Microagression Affects The Trans Community As Well

I've been thinking about the concept of microaggression since it puts a name to something I have experienced as a person of color for much of my life. 

So what's microaggression you ask?   The term was coined by psychiatrist Chester M. Pierce, MD in the 1970's and it's the idea that specific interactions between persons of different races, cultures and genders can be characterized as non-physical aggression.

The concept of microaggressions is also rooted in the work of Jack Dovidio, Ph.D. (Yale University) and Samuel Gaertner, Ph.D. (University of Delaware) in their formulation of aversive racism - many well-intentioned Whites consciously believe in and profess equality, but unconsciously act in a racist manner, particularly in ambiguous situations.

Dr.

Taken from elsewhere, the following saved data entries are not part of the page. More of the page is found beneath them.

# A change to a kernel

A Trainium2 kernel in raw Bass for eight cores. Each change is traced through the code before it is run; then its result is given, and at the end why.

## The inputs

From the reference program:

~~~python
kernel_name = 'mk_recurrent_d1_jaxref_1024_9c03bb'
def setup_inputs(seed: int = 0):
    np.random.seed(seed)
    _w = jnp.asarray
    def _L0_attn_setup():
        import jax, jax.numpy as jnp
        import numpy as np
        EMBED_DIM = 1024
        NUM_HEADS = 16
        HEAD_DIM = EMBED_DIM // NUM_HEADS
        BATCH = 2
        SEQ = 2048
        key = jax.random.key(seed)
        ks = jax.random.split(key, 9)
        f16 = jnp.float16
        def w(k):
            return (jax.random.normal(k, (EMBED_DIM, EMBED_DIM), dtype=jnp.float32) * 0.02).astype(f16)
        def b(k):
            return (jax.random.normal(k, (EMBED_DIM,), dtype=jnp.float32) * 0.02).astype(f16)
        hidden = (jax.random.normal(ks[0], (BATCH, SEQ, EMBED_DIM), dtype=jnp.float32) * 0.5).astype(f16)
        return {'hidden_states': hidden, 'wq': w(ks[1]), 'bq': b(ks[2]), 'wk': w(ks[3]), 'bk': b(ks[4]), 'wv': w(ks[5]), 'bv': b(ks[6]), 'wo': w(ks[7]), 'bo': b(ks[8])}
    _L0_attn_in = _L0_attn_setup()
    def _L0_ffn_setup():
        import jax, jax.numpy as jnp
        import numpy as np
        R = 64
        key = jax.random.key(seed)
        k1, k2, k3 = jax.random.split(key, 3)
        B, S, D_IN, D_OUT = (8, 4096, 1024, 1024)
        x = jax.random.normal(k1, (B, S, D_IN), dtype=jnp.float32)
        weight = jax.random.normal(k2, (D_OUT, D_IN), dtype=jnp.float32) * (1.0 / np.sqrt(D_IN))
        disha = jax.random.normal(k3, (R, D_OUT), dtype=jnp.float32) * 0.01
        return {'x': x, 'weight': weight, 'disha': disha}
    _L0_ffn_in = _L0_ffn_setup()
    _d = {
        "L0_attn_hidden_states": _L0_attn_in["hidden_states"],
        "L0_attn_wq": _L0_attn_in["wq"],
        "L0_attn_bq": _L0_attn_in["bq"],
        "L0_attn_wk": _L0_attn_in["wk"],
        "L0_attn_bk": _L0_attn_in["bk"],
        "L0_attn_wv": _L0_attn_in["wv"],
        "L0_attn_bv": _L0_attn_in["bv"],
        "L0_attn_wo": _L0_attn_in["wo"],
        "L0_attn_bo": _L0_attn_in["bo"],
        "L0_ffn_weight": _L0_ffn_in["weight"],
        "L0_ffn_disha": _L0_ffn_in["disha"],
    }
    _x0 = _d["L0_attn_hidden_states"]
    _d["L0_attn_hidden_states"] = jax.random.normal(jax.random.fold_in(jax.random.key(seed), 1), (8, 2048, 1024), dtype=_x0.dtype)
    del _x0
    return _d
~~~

Derald Wing Sue also breaks it down further into three levels of racial transgressions on the racial microaggression scale.

Microassaults: Conscious and intentional actions or slurs, such as using racial epithets, displaying swastikas or deliberately serving a white person before a person of color in a restaurant.

Microinsults: Verbal and nonverbal communications that subtly convey rudeness and insensitivity and demean a person's racial heritage or identity. An example is an employee who asks a colleague of color how she got her job, implying she may have landed it through an affirmative action or quota system.

Microinvalidations: Communications that subtly exclude, negate or nullify the thoughts, feelings or experiential reality of a person of color. For instance, white people often ask Asian-Americans where they were born, conveying the message that they are perpetual foreigners in their own land.

Micoaggressions can also be gender based as well.   Gender based Microassauts are basically overt sexism but also break down according to Dr. Sue into the following categories.
  • Sexual Objectification
  • Second-Class Citizenship
  • Sexist Language
  • Assumptions of Inferiority
  • Denial of the Reality of Sexism
  • Traditional Gender Role Assumptions
  • Invisibility
  • Denial of Individual Sexism
  • Sexist Jokes

And yes, it's prevalent in the trans community since we are a microcosm of the parent society and I suspect it plays a part in some of the testy drama we have with each other.